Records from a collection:
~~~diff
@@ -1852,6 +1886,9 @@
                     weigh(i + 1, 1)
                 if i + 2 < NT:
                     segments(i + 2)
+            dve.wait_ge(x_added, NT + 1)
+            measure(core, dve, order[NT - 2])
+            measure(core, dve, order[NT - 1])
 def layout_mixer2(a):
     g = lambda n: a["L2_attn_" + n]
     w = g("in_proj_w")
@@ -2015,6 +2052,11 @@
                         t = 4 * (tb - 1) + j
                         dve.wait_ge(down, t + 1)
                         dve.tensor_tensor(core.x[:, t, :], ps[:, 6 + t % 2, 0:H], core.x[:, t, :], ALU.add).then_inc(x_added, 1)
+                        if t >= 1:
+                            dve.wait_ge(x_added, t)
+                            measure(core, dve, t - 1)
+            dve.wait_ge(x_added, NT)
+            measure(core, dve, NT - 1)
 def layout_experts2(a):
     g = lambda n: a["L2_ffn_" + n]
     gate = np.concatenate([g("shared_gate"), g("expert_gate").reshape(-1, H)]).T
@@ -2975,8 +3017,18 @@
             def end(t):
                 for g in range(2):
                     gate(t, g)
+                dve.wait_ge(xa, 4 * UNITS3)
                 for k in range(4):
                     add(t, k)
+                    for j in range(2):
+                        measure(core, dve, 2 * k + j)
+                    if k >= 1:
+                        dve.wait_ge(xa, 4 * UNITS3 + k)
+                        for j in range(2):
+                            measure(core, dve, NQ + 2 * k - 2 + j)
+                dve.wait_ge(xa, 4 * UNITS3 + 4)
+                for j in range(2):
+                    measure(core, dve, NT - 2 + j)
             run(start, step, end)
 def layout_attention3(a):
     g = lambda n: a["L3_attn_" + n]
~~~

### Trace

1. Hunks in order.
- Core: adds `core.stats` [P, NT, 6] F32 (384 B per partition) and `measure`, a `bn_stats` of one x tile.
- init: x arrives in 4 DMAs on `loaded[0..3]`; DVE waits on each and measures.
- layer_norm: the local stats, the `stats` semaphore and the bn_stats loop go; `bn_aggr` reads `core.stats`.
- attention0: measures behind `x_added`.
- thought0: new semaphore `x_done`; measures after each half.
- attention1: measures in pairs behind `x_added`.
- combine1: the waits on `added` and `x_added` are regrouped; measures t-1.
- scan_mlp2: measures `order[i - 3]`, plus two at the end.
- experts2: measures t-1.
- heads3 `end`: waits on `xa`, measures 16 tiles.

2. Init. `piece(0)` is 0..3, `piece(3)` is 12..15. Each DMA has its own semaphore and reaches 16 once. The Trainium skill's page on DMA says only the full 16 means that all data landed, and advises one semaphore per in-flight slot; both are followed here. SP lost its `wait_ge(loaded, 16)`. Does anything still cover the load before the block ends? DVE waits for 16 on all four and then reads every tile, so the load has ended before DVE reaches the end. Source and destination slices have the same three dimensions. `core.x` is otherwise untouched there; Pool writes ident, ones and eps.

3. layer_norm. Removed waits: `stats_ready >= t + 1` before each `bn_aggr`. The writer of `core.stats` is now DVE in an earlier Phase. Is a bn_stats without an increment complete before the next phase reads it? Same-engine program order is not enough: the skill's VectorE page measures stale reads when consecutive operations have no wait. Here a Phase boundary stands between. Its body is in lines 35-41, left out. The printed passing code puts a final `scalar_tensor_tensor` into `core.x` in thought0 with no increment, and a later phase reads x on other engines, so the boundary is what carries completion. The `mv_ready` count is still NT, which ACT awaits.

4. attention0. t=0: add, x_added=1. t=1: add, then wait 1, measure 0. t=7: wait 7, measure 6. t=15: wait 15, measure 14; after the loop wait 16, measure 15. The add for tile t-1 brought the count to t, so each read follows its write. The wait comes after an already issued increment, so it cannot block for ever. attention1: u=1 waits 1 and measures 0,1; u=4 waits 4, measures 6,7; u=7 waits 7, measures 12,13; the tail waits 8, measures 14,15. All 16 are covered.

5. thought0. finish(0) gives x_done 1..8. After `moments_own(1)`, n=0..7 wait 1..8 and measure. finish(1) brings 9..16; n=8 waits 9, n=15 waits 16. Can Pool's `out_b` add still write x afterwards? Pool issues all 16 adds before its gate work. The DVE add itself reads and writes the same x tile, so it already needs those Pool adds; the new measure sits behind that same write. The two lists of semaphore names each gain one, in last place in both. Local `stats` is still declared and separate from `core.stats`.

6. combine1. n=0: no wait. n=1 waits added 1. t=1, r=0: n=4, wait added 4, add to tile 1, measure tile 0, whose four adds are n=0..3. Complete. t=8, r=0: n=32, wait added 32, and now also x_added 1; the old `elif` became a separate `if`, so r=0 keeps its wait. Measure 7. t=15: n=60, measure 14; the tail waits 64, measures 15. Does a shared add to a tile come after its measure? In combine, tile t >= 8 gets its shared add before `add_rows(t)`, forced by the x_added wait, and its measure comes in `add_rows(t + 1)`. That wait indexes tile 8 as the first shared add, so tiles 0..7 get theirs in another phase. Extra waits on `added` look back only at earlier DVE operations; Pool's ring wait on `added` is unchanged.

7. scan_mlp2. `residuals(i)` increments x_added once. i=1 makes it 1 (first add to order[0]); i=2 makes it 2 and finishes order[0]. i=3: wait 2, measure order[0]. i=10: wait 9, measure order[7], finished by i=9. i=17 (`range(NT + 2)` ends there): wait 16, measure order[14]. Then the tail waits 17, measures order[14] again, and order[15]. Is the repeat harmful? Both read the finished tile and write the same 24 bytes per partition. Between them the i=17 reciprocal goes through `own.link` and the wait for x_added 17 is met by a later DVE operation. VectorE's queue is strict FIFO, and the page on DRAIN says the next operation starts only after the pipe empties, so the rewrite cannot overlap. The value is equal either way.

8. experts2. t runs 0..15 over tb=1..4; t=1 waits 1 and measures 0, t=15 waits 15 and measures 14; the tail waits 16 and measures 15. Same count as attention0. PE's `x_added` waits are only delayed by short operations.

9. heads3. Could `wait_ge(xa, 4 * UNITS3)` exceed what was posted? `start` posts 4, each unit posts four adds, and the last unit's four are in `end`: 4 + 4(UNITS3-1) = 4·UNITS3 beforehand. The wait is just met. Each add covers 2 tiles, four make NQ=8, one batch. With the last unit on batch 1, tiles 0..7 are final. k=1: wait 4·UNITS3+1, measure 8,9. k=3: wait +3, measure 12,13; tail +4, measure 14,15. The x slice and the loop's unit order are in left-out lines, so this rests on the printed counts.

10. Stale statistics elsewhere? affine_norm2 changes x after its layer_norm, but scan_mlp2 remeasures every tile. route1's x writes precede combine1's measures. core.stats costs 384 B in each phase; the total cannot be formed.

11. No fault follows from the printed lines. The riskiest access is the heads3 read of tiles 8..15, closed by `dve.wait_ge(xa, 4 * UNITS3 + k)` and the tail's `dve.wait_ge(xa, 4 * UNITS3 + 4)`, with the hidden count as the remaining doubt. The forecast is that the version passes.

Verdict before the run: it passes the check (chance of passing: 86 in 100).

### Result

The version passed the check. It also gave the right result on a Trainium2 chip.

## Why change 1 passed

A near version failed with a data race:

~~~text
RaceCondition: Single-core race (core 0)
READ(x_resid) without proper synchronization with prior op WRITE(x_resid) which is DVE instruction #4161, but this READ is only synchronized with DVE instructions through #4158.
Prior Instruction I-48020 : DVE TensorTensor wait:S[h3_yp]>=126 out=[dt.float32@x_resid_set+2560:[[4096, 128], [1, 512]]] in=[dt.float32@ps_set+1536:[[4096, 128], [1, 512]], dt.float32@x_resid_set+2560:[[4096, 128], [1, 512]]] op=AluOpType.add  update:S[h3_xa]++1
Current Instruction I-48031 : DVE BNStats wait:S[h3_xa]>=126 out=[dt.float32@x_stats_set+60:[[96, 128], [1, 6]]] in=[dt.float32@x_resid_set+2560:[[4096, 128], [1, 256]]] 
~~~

Exercise aim ::
Could you reproduce, exactly, every line above from the line with "- layer_norm: the" to the line with "- combine1: the", and no other line? Both ends count.

Task answer ::
- layer_norm: the local stats, the `stats` semaphore and the bn_stats loop go; `bn_aggr` reads `core.stats`.
- attention0: measures behind `x_added`.
- thought0: new semaphore `x_done`; measures after each half.
- attention1: measures in pairs behind `x_added`.
- combine1: the waits on `added` and `x_added` are regrouped; measures t-1.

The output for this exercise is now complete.